As with books and instruments, innovation in the area of maps and plans lay in a significant transition rather than creation de novo; again, the pattern of prior continental development is repeated. Varieties of picture map had already been known and used in medieval England, but from about 1540 ‘plats’ drawn to a consistent scale began to appear, initially for planning and recording fortifications. The transfer of the technique of measured survey to hydrography, estate mapping, and architectural design was slowly worked out in succeeding decades. Scaled plats, with the tell-tale presence of a scale bar (often surmounted by dividers), became a staple symbol of the work of English mathematical practitioners.26
Mathematical practice was thus distinguished by the new identity of its practitioners, by the places in which it was performed and taught, and by its material culture. As well as the novelty of its cultural form, the mathematical practitioners developed distinctive persuasive strategies to represent and justify their work. Such efforts were very necessary. Far from being secure or autonomous, both the status of the mathematical arts and the proper identity of the mathematician were contested in 16th-century England. In general, we only know of opposition to mathematics from the rebuttals of its advocates. But very occasionally criticism moved from informal and [page 106:] personal comment into print. For example, in his posthumously published ‘The Scholemaster’ of 1570, Roger Ascham commented: ‘Mark all mathematical heads, which be only and wholly bent to those sciences, how solitary they be themselves, how unfit to live with others, and how unapt to serve in the world’.27
Ascham’s concern was with the moral condition of mathematics. Although his censure was directed principally at those who indulged their appetite to excess, he nevertheless clearly identified mathematics as a morally dangerous pursuit. Those who followed such studies risked losing their sense of civic duty, and thus forsaking their obligations as citizens of the commonwealth. Like other civic humanists, Ascham advocated a form of knowledge that took place out in the world and expressed itself as active service. Hence his rejection of a solitary life. Working in solitude outside society did not guarantee the purity and authenticity of one’s knowledge; on the contrary, it made one’s knowledge irrelevant and even suspect.28
Now, Ascham was not an idiosyncratic outsider but a central figure in English humanist pedagogy – he had, indeed, tutored the youthful princess Elizabeth. Moreover, his hostility cannot be attributed to ignorance: he had been Cambridge mathematical lecturer in the two academic years from 1539 to 1541. Nor did Ascham restrict his views on mathematics to merely general prescriptions; he advised against the subject’s suitability on a personal level too. In a letter of 1564 to the Earl of Leicester, Ascham reproved his patron: ‘I think you did yourself injury in changing Tully’s wisdom with Euclid’s pricks and lines’.29 Drawing on the moral authority of Cicero, Ascham could warn against the excessive study of mathematics.

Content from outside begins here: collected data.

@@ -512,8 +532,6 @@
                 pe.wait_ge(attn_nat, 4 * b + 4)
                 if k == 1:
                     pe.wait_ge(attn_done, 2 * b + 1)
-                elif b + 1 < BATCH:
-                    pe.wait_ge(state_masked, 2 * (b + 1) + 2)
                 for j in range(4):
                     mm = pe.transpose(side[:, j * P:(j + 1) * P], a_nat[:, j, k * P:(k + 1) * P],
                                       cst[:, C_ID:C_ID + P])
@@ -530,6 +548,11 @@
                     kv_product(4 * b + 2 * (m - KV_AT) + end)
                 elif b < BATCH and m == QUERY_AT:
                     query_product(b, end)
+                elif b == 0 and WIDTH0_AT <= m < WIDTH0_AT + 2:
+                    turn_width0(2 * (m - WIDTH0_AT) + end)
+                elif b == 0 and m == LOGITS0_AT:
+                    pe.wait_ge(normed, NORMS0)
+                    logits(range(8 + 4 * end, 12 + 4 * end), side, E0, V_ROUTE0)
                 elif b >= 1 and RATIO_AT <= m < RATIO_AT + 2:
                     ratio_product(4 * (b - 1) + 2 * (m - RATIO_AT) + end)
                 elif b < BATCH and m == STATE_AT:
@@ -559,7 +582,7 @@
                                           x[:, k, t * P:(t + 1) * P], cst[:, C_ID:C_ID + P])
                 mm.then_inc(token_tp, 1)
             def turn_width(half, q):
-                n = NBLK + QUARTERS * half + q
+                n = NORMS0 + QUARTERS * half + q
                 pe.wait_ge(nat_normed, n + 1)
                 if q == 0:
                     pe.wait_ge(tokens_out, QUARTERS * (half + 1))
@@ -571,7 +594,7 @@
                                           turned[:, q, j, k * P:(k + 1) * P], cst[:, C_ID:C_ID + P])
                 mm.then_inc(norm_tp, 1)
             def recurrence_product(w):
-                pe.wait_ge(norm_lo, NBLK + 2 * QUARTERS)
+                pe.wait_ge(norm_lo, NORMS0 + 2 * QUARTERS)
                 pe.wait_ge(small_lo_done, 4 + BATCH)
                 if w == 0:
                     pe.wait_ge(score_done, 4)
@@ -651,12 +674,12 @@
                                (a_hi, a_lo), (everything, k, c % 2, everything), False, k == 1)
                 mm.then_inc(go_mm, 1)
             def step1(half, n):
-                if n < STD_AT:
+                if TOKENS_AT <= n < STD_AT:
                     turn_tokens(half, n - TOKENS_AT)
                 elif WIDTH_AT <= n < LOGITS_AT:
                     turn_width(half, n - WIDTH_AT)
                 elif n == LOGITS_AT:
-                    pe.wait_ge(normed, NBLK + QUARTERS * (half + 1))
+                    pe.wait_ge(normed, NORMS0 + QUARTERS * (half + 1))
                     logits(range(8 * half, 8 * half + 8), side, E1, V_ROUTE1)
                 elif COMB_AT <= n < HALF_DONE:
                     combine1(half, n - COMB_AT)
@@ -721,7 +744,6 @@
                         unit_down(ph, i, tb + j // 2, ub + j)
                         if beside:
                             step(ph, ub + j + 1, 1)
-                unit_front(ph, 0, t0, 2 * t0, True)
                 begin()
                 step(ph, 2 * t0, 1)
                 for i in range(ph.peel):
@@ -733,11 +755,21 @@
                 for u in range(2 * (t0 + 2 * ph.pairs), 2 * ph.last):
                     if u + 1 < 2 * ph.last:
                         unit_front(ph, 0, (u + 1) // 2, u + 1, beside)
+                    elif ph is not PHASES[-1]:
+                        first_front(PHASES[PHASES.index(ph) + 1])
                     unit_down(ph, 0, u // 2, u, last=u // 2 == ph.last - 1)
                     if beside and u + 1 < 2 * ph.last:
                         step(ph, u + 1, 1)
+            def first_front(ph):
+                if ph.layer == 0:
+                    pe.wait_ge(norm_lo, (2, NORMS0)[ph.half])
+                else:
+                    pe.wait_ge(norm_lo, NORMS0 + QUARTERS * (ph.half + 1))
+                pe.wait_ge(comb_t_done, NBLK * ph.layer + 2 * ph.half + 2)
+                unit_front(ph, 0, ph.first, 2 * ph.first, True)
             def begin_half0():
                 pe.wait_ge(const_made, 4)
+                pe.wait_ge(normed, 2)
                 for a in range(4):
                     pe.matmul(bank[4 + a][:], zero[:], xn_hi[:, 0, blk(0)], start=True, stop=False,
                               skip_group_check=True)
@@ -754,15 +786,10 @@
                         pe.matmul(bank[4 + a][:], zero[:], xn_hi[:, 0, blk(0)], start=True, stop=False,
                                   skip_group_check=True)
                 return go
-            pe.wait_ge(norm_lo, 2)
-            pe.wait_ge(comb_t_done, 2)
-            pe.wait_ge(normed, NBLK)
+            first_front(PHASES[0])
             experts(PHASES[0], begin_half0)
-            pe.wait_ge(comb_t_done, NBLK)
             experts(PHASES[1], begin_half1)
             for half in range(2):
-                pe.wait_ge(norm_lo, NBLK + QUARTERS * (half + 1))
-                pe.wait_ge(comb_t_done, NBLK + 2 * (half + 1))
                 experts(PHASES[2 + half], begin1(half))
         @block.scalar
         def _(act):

Aside from such ancient civic sources which could be mustered to question the propriety of mathematics, there were also other widespread contemporary concerns over the practice and powers of mathematics. In a period when astronomy and astrology were frequently treated as different branches of the same activity, [page 107:] mathematics could be viewed as part of a larger constellation of occult arts. From this perspective, a continuity existed between geometry, astronomy, judicial astrology, and such vertiginous arts as geomancy and spirit conjuring. When thus allied with techniques of divination, mathematics was open to attack as a black art. Moreover, its cultivation might threaten not just personal salvation but could also serve to subvert reformed religion in general, since many Protestants were quick to align occult practices with the supposed superstition of the Catholic Church.30
Mathematics was thus situated not in splendid isolation but within a cultural minefield of conflicting and controversial evaluations. Mathematical practice had to be actively promoted, and the charges of an Ascham overcome or evaded. Indeed, the specific form of English mathematical practice can be seen as a response to just such criticism. In deliberately seeking to show that their mathematics was worldly, practical and social, the mathematical practitioners were responding to the canons of Protestant civic humanism articulated by Ascham and others. The values attributed to mathematical practice were thus the outcome of the practitioners’ effort to secure a moral high ground for their subject.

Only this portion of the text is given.